Enforcement is Expensive
Kentucky officials say requiring work permits would save the state $2.4 billion in the first five years, but nearly half of that savings would be spent ensuring that the state’s million-plus Medicaid recipients comply with the new rules.
“Even the basic ideological argument for work requirements — that people should earn their government benefits — collapses under scrutiny. Numerous analyses have indicated that a clear majority of Medicaid recipients who can work already do work,” the Times editorial concludes.
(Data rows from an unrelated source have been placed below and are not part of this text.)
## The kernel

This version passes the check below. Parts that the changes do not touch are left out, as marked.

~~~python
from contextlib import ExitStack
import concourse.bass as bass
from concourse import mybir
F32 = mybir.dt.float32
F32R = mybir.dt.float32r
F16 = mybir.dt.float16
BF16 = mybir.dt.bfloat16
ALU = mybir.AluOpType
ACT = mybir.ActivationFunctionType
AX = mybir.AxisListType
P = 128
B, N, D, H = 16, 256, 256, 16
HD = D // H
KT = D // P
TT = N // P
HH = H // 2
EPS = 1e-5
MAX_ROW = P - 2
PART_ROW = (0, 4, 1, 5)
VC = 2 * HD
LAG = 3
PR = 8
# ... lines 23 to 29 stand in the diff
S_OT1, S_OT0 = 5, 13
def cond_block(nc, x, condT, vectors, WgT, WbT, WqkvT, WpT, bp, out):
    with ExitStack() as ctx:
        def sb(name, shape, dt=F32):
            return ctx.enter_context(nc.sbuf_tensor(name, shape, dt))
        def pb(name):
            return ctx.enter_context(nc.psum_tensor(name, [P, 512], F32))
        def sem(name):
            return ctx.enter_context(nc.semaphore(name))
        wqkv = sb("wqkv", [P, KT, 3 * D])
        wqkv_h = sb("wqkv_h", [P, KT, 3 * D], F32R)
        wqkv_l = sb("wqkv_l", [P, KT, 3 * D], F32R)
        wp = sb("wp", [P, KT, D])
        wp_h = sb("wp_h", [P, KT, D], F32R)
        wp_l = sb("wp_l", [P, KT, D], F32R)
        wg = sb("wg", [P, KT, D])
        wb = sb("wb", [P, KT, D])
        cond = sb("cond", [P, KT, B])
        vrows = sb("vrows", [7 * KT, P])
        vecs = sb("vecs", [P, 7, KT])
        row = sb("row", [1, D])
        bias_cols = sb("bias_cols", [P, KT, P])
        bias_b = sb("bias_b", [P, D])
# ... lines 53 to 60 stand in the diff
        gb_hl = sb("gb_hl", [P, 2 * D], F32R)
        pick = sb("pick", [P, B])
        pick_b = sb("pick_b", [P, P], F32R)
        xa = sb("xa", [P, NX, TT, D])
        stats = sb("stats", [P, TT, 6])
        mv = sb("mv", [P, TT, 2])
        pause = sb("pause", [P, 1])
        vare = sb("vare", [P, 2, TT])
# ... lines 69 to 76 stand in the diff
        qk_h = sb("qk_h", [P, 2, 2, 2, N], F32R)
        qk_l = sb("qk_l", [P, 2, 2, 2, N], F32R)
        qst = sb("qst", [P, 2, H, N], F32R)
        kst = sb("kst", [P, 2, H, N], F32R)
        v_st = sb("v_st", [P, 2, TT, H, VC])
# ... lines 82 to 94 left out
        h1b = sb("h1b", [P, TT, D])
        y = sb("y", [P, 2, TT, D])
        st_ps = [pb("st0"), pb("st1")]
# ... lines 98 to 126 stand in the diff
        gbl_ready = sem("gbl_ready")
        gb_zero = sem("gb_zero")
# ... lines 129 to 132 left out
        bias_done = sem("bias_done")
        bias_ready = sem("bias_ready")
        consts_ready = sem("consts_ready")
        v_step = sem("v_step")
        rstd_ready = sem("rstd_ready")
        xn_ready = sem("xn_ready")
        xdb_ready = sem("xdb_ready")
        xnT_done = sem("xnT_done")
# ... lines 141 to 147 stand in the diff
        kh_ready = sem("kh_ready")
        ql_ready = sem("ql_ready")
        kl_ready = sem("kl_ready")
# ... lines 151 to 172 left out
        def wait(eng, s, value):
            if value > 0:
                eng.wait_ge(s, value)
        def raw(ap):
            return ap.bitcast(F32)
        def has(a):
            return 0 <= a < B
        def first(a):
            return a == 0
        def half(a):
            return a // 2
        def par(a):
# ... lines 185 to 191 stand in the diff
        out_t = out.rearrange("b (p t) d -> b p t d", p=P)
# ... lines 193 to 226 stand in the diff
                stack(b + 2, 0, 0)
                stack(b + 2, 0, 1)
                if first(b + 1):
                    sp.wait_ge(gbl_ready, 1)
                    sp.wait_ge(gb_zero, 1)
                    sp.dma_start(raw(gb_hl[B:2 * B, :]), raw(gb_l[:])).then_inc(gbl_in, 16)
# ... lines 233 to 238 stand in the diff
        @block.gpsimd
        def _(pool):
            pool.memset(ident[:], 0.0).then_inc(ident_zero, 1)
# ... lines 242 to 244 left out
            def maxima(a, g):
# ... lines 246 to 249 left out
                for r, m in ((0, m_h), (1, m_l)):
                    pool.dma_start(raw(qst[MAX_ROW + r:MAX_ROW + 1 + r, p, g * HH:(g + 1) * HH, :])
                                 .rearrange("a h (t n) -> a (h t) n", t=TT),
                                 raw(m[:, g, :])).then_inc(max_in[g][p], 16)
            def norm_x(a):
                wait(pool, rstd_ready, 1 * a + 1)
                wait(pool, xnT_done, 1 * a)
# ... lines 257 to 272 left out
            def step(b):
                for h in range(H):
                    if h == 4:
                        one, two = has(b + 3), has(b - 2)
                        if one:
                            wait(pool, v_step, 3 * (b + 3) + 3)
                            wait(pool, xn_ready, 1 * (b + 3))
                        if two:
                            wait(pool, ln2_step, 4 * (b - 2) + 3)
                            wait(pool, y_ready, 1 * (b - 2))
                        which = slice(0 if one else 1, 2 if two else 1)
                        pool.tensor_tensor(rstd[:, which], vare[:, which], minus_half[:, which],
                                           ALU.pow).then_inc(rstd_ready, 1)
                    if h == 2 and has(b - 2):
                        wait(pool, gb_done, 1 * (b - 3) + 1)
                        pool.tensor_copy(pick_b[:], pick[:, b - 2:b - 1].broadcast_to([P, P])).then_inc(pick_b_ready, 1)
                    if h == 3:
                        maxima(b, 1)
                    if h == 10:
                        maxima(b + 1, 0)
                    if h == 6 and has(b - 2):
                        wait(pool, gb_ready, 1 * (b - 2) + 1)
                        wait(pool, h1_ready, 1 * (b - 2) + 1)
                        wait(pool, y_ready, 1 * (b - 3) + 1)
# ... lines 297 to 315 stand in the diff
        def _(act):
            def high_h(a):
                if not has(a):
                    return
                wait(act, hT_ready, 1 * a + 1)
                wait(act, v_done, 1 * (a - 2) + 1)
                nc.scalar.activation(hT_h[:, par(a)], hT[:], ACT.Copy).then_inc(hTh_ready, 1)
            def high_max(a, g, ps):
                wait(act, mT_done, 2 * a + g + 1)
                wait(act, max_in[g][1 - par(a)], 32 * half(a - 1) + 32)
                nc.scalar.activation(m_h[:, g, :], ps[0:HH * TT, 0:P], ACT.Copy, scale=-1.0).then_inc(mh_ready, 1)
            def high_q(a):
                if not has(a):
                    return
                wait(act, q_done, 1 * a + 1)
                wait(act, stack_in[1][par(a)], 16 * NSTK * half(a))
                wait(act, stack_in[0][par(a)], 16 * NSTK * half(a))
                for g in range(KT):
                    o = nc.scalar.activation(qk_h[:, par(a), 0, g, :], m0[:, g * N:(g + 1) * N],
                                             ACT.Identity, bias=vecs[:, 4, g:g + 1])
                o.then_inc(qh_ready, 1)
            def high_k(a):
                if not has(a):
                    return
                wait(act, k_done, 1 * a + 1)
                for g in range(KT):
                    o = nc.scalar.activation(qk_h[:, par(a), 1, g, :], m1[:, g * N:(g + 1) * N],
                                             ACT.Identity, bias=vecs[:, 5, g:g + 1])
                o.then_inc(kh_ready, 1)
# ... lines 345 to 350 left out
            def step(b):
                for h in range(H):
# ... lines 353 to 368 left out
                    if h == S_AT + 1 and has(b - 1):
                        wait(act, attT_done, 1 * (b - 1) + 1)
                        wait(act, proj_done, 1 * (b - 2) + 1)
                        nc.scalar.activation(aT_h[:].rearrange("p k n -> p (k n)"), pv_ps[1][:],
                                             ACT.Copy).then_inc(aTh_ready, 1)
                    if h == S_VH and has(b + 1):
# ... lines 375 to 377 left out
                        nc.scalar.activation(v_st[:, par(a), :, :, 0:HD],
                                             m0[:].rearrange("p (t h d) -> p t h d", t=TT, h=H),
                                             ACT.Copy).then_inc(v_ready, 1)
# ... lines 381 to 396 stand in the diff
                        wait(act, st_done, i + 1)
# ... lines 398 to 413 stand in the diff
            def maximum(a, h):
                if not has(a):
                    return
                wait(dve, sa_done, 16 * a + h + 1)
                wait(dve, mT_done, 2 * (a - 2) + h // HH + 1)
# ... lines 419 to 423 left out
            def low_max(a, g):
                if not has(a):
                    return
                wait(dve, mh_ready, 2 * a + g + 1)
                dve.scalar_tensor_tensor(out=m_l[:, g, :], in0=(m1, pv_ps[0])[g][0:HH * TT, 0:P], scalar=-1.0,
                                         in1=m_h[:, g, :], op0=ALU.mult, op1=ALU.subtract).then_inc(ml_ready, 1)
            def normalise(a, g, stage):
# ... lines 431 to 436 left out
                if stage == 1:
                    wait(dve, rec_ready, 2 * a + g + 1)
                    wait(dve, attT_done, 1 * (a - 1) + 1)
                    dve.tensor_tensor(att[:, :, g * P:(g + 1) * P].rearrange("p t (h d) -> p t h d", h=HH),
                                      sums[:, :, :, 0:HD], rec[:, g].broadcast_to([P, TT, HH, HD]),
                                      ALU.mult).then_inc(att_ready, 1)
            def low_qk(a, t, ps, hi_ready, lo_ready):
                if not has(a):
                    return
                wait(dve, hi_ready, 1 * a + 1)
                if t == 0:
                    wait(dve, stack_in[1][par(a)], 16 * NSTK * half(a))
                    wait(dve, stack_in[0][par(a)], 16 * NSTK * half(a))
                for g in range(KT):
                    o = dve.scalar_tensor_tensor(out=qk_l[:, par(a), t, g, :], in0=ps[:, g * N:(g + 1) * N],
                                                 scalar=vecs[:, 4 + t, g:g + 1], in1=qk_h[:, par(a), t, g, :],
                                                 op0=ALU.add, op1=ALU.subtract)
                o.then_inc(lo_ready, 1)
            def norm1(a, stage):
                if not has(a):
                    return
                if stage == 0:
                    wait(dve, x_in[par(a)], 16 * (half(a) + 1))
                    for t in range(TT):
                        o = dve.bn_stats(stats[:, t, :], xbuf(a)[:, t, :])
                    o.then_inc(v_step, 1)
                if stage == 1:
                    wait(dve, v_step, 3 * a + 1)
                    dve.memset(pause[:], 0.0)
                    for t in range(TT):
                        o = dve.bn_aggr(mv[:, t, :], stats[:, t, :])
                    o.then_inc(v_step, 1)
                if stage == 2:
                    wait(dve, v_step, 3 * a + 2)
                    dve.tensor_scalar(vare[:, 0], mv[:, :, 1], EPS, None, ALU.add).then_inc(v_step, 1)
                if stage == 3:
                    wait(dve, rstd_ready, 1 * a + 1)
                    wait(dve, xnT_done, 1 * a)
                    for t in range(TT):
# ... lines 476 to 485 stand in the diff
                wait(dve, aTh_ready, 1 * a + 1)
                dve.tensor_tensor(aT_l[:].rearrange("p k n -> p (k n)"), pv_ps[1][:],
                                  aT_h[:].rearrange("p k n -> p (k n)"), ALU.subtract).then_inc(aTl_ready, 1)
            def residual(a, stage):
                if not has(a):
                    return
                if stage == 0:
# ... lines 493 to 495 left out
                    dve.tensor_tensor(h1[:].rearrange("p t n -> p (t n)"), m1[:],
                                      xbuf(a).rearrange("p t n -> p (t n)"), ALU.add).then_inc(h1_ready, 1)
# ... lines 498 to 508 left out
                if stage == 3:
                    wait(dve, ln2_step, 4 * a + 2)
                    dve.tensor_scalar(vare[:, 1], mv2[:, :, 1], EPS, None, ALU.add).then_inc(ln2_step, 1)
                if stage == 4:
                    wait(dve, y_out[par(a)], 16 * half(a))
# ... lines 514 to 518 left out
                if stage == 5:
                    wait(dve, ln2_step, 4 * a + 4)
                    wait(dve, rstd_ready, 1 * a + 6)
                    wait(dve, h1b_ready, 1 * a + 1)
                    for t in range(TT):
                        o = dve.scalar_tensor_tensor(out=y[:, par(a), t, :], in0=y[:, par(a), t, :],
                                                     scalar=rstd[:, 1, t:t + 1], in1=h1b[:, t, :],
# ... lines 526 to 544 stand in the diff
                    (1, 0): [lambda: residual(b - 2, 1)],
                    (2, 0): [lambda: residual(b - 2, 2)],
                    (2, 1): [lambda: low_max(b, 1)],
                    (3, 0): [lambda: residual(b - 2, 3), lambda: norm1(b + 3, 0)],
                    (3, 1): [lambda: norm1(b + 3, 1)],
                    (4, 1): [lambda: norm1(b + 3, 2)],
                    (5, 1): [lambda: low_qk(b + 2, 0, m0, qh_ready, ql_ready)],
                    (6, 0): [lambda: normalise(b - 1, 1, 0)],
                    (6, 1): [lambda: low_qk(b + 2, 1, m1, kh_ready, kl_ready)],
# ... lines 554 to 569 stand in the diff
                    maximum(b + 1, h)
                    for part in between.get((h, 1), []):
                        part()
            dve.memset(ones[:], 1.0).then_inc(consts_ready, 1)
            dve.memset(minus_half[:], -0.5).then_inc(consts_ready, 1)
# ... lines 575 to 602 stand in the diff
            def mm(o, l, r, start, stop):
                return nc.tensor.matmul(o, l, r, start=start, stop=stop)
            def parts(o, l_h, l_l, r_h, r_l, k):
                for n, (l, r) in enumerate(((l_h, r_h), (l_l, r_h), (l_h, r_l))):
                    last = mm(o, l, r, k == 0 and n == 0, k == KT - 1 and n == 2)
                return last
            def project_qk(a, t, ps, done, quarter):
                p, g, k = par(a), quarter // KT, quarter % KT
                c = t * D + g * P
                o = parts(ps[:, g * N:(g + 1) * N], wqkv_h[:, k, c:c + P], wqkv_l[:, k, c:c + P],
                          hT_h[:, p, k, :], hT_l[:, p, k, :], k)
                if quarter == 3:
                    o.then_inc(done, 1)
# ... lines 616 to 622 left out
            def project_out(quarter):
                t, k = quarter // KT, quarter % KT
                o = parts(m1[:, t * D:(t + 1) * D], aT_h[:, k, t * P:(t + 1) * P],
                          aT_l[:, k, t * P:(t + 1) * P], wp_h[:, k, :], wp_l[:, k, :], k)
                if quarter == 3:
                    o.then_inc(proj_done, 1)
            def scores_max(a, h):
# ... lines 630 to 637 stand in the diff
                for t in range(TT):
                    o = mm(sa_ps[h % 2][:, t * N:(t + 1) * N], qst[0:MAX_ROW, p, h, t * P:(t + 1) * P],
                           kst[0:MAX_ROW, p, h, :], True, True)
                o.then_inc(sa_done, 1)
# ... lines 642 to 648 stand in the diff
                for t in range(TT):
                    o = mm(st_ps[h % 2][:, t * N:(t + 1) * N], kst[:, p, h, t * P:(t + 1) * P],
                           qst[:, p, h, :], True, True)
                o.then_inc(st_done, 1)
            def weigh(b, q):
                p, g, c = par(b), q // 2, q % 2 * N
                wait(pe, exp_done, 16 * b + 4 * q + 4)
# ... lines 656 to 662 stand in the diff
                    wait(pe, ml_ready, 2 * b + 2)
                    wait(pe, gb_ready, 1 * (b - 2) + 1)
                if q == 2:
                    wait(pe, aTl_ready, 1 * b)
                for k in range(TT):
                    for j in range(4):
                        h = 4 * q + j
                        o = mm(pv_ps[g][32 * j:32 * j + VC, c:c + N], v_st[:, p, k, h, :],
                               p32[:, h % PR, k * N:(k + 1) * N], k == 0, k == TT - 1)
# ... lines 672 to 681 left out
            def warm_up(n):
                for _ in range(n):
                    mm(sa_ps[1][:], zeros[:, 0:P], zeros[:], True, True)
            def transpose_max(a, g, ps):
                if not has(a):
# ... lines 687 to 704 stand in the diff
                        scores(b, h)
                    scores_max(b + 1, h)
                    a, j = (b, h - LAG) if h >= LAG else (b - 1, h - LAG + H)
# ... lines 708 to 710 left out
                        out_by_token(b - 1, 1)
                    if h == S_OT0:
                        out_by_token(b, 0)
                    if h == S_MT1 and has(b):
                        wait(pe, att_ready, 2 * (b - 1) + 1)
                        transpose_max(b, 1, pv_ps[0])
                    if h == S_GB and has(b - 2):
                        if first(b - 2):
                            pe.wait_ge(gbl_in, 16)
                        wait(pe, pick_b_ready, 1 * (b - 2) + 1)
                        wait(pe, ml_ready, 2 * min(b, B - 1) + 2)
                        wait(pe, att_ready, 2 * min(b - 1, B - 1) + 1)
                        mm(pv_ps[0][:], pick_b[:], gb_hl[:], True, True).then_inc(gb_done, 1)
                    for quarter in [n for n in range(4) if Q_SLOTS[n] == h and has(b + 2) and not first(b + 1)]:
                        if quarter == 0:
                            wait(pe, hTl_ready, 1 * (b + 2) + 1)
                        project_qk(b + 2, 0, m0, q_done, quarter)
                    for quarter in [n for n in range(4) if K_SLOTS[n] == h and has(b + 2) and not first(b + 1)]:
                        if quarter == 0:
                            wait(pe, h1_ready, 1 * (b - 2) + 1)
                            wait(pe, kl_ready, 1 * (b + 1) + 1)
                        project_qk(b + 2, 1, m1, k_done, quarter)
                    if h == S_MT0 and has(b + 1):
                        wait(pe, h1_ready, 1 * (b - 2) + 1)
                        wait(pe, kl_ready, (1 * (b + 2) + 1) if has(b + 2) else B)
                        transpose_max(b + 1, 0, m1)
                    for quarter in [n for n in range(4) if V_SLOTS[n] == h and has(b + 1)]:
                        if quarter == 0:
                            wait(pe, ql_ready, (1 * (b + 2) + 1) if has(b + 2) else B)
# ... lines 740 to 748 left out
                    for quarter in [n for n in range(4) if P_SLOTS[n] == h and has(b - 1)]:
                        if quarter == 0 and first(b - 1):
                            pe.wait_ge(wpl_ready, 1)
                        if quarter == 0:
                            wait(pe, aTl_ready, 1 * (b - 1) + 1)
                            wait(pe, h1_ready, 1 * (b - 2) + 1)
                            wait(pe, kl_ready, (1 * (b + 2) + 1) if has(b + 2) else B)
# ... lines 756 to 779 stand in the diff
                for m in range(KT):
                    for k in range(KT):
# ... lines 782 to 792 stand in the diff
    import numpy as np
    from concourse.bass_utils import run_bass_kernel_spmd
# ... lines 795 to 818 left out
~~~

Seema Verma Blames Democrats
As expected, the Trump Administration is blaming the Democrats for soaring health insurance prices.
“Reports show that the high price plans on the individual market are unaffordable and are forcing unsubsidized middle class consumers to drop coverage,” said Centers for Medicare and Medicaid Services Administrator Seema Verma.
It’s obvious to Democrats that the instability caused by the Tax Cuts and Jobs Act of 2017, repealing the individual mandate that fines citizens who don’t pay for health insurance, is what’s causing healthcare premiums to spike.
Medicaid is an $11-billion-a-year program that provides health coverage to about 1.4 million Kentuckians, about 600,000 of them children.
The Federal government funds about 80 percent of Kentucky’s Medicaid expenditures, which is why Trump is so eager to dump it.
Before Obamacare expanded the Medicaid program in Kentucky, only the disabled, blind and needy families with dependent children were covered by Medicaid, according to the Washington Post.
Given Bevin’s cold-blooded policy aimed at the working poor, and Trump’s promised coal jobs that have never materialized, Kentucky may be poised for a swing in parties during the midterms and in the 2020 Presidential election.